For some reason we ended up with a jar of mushroom powder from that most excellent store, Great American Spice Company.
We had some pasta, we had some mushrooms, it seemed like a good idea to beef it up with some mushroom powder. And it was a good idea. It made an absolutely delicious pasta sauce.
For 2
1/2 pound of mushrooms, whatever you have, button are fine, shiitake, portobello, porcini, etc would all be nice.
1/2 teaspoon mushroom powder
2 cloves garlic, minced
a good handful of finely diced red onion (or white or yellow)

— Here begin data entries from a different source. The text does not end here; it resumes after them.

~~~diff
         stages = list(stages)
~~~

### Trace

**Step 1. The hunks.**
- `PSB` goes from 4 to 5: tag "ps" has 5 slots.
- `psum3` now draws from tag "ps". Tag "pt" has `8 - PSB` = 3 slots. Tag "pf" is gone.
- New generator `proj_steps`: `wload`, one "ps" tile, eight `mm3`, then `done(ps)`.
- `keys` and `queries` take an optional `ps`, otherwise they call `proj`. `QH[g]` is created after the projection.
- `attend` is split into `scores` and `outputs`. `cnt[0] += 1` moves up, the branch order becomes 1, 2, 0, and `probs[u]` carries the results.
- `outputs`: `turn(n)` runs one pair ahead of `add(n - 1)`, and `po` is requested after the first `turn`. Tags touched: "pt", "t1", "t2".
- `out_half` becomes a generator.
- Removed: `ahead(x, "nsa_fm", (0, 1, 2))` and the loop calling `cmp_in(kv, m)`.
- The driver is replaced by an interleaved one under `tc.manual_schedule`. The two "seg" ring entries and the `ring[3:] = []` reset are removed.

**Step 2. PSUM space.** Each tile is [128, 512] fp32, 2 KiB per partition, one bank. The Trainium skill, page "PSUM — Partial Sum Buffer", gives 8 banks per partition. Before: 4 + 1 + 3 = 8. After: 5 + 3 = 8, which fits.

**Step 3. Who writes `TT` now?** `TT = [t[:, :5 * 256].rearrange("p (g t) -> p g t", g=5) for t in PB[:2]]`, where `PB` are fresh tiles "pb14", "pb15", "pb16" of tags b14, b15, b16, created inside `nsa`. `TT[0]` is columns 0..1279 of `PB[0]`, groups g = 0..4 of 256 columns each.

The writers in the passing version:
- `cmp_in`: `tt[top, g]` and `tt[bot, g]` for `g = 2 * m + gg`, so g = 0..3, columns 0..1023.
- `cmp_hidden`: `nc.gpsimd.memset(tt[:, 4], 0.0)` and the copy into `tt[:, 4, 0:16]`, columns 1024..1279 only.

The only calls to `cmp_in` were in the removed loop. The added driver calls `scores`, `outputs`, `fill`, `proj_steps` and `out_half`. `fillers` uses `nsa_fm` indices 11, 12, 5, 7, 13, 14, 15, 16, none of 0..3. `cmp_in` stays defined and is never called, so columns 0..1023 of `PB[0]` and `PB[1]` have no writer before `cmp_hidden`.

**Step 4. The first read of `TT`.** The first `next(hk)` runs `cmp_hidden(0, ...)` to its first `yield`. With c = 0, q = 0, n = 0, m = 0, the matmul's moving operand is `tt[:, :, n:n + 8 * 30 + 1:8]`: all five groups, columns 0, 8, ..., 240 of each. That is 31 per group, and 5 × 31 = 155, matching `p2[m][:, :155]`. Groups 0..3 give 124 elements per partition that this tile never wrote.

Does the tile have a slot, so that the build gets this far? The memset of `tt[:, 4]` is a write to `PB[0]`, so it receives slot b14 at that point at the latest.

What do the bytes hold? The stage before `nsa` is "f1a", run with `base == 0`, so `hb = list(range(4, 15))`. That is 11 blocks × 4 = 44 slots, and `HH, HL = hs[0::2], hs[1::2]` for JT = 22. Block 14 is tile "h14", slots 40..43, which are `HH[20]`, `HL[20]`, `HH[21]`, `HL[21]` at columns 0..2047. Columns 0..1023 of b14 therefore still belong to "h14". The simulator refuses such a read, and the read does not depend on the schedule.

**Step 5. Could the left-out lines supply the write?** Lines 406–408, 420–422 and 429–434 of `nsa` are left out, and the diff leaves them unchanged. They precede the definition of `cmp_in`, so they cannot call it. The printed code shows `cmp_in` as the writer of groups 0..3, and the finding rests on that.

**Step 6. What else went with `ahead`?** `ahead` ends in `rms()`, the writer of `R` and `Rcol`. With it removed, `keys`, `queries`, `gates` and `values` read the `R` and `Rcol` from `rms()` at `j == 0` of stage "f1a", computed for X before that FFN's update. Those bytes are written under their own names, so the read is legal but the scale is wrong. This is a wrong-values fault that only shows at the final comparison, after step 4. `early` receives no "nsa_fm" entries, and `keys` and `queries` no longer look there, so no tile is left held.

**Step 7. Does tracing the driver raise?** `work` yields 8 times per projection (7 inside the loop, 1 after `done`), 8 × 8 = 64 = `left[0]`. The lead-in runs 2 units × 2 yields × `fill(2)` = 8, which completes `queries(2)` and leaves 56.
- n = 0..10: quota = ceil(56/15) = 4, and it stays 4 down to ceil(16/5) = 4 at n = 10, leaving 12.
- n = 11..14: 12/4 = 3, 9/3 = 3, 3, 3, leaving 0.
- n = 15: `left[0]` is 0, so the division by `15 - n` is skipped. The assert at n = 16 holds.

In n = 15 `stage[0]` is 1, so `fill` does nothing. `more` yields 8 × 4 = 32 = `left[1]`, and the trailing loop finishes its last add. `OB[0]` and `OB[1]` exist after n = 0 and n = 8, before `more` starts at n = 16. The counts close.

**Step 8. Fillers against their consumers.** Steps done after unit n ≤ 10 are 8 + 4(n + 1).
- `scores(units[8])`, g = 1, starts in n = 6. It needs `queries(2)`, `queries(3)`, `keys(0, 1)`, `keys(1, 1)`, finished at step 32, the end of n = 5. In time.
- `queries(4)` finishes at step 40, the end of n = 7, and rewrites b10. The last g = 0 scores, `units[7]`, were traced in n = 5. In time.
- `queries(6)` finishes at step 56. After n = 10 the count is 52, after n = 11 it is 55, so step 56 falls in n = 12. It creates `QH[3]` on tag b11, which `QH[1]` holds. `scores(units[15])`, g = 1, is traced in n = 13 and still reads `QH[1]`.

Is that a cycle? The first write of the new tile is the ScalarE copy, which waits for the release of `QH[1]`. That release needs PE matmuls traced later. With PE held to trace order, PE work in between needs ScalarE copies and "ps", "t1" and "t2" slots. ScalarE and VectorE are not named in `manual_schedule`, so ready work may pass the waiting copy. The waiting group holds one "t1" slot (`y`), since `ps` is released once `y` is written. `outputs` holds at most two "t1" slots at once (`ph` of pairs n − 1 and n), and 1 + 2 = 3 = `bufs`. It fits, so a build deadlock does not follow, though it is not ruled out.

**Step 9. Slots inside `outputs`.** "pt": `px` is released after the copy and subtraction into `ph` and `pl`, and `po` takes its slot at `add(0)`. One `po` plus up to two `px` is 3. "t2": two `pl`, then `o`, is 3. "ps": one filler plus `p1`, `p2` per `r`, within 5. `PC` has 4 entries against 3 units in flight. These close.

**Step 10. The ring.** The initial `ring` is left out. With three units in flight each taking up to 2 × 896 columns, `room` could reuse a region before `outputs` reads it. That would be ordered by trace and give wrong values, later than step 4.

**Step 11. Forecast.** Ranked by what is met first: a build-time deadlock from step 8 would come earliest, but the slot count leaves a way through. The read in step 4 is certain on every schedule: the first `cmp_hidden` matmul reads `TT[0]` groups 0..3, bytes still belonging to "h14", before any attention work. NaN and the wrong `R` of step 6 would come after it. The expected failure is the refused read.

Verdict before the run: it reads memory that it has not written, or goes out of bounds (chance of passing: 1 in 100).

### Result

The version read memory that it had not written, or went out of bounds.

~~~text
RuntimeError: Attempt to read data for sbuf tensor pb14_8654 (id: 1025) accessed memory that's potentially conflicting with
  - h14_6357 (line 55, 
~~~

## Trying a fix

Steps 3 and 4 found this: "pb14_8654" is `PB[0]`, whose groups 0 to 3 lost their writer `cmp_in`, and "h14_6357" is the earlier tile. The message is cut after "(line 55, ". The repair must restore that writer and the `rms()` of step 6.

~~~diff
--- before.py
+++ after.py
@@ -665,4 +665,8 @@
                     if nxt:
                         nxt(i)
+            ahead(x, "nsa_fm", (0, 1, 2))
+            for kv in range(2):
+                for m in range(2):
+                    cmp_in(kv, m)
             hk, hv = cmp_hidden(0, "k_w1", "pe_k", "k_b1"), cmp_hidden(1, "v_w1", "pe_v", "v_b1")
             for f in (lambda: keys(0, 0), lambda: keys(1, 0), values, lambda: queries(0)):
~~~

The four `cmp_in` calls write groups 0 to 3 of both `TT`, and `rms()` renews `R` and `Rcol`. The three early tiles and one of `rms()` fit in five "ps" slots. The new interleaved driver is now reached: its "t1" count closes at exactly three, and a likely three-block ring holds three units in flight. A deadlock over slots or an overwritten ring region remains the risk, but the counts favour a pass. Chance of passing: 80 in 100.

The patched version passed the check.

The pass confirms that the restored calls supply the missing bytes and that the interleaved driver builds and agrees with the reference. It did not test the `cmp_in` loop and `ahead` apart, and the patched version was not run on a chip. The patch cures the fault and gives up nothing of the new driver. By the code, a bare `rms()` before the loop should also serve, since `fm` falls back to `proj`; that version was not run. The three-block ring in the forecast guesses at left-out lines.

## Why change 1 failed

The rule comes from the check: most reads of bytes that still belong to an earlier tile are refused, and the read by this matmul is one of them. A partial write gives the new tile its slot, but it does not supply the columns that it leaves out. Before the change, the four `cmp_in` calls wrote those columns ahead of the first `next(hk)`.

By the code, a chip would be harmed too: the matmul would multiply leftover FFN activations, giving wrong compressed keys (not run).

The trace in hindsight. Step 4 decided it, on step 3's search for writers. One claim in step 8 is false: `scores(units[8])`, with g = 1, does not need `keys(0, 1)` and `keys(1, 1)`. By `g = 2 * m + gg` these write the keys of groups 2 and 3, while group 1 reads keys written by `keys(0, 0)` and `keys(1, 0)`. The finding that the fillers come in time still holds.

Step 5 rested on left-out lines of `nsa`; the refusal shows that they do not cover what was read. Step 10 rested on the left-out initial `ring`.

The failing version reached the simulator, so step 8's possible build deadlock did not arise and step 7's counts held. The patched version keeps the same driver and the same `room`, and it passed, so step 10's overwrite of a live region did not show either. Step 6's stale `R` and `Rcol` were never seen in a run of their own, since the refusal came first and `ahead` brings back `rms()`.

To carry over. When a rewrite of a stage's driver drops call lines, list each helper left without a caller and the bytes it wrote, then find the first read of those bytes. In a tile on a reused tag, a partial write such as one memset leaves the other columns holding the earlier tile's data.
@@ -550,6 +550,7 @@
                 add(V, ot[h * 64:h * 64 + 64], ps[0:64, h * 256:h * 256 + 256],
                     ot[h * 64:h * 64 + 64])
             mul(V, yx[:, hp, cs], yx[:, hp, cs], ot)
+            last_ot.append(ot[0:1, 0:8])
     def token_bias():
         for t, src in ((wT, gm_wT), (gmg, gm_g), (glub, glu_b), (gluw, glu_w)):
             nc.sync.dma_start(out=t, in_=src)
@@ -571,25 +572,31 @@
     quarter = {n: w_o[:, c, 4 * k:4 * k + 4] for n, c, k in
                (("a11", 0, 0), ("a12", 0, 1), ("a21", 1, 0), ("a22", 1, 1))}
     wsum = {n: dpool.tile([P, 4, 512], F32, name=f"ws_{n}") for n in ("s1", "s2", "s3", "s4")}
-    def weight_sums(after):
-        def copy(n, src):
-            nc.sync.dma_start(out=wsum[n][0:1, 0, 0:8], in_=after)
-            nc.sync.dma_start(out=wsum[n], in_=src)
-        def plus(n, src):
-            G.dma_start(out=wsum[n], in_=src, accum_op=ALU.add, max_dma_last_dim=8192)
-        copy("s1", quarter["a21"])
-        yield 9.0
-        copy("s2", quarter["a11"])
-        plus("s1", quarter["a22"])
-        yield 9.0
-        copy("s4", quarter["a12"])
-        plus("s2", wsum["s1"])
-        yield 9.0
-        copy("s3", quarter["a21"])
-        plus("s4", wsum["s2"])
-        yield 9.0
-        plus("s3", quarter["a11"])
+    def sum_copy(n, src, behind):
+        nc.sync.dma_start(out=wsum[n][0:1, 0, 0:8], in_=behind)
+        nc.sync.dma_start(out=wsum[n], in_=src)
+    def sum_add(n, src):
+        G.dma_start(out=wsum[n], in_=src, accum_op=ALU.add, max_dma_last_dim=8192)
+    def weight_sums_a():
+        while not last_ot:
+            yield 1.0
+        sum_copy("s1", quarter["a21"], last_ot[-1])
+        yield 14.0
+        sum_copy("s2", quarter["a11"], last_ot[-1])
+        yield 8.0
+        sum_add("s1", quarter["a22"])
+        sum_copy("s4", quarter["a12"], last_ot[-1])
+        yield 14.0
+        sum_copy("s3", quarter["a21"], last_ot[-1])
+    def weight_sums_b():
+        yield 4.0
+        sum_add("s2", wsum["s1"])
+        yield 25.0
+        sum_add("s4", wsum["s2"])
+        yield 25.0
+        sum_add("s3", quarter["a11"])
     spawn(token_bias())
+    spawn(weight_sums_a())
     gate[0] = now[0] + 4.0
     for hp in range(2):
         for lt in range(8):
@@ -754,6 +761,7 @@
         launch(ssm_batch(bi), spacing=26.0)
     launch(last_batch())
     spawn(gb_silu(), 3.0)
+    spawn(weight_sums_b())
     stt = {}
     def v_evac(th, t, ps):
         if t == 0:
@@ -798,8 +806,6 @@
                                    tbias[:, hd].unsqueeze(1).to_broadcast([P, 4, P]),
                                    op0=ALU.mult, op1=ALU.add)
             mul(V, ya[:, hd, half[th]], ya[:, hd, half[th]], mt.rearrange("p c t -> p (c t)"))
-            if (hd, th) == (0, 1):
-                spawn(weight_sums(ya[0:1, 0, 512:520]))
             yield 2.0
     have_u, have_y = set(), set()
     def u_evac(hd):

Big pinch of marjoram, or a sprig of fresh if you have it
2 cups chicken broth
1 cup cream
olive oil
salt and pepper
pasta
Trim off any stalks or other tough bits and cut the mushrooms into bite sized pieces
Put the mushroom trimmings in a pan with 2 cups of chicken broth and the mushroom powder
Bring to a boil and simmer until reduced by half
Heat a couple of tablespoons of olive oil in a pan
Add the onion and cook until translucent
Add the mushrooms with a good pinch of salt and the marjoram
Cook until nicely browned
Add the garlic and cook for a minute or so until fragrant
Add the cream
Strain the chicken stock into the pan with the mushrooms and onions and garlic
Simmer for a few minutes
Meanwhile cook your pasta, when it’s ready stir the pasta into the sauce, add salt and pepper to taste, and grate parmesan cheese over it to taste.
Eat the pasta, then lick the sauce off the plate, it’s that good.